By Michael Traikos
If school president Claude Lajeunesse has his way, Ryerson students may be parking their keisters where they once parked their cars. Ryerson’s proposal to tear down the parking garage at Victoria and Gould Streets would benefit the influx of business students expected from the double cohort. But if the university doesn’t find students a similar spot to park their vehicles many continuing education students will face yet another obstacle on their way to getting a degree.
The parking lot, which was initially supposed to house an AMC theatre, can hold about 370 cars. For $10 a day, it’s a safe place for commuters to store their cars while attending classes. And unlike the multitude of parking lots strewn across the downtown area, Ryerson’s parking garage is an indoor, monitored storage that’s only a few steps away to most buildings.
Frank Cappadocia, the general manager of CESAR, has already voiced his concerns about the lack of student parking when the university removed the parking lot on Gould and Church Streets to make room for the Centre for Computing and Engineering building.
Now that the university is looking at destroying another parking option, Cappadocia’s continuing education students may have to compete with the rest of Toronto for limited parking spaces.
Ryerson is generally thought of as a commuter school that, in addition to the GTA, serves the 905 area. Most of those coming from suburbs outside of Toronto already hunt for a limited amount of parking spots around campus. By taking away another parking garage and at the same time bringing in more students because of the double cohort, the challenge of finding a parking spot that is walking distance from campus is downright impossible.
And with the need for available spots increasing, supply and demand principles may lead independent parking lot attendants to raise the price of storing your car.
Lajeunesse doesn’t appear to be worried about Ryerson’s carpooling population, and told The Eyeopener this week that he’s “running an academic institution not a parking lot.”

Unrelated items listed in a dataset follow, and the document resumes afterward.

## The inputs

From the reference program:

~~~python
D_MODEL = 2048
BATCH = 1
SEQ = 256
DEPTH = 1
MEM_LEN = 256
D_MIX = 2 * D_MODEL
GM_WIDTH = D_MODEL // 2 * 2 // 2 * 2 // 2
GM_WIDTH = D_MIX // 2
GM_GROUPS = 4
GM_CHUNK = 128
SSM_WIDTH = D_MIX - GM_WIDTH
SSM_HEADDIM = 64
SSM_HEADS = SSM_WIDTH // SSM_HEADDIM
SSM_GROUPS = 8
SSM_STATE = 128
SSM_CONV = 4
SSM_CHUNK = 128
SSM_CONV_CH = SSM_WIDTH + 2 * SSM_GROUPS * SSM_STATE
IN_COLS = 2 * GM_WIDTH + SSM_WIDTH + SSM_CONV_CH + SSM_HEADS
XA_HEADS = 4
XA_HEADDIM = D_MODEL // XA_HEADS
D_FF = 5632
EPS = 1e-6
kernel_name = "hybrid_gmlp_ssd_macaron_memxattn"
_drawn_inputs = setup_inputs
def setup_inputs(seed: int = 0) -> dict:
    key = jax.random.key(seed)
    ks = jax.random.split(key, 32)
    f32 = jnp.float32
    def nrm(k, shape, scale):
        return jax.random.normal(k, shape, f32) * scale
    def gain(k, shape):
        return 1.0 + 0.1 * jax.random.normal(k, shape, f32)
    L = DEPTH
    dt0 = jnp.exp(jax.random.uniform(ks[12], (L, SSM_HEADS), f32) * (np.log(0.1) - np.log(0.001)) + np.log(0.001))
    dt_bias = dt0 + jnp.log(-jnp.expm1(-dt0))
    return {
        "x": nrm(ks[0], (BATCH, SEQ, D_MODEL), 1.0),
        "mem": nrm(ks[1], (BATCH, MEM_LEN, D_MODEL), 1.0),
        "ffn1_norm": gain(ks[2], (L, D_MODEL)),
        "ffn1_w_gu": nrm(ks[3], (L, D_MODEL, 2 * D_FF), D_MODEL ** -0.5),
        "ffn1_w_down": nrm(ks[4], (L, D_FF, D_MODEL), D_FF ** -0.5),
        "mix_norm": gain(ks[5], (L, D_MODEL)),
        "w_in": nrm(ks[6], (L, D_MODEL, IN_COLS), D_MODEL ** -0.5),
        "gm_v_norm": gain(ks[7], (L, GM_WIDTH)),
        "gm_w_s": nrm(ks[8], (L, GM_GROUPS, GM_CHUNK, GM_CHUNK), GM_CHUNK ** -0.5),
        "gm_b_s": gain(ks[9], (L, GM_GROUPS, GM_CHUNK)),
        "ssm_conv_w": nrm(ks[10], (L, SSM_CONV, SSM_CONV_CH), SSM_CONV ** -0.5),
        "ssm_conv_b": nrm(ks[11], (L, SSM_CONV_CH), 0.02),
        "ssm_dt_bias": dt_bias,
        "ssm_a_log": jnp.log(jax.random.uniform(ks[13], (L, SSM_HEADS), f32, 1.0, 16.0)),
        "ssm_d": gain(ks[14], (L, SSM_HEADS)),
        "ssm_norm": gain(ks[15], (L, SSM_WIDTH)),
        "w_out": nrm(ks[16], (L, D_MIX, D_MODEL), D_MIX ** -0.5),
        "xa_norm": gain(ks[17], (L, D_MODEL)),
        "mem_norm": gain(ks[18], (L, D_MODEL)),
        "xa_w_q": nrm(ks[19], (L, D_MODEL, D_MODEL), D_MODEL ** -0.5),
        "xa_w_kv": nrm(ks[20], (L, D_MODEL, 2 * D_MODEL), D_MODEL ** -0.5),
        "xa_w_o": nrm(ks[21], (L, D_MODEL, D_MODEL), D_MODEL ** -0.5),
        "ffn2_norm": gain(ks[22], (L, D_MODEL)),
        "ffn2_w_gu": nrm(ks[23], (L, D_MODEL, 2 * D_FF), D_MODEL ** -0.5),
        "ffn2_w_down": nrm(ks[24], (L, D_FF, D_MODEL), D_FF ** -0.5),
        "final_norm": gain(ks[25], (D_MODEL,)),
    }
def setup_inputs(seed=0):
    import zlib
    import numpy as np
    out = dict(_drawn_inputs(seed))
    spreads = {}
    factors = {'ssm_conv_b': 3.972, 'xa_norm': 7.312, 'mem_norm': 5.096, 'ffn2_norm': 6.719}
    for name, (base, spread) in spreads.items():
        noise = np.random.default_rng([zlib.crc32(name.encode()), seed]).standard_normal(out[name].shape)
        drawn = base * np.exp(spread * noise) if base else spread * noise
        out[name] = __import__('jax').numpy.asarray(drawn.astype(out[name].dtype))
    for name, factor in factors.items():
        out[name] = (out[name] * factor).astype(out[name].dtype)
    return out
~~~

But what type of academic institution do you have when not everyone can make it to class because they’re circling the downtown streets in search of a parking spot?
The new business building fills a void on campus by bringing ITM, retail management, and hospitality and tourism students under one roof, but at what cost? There isn’t too much room left untouched in the Yonge and Dundas Streets area, and the university had its hands ties when looking for a place to plop down the business building.
The challenge that Lajeunesse now faces is not only a way to get the government to approve funding for the building, but to find a replacement parking option for students. After all, it doesn’t matter how many students the business building can hold if students can’t reach it.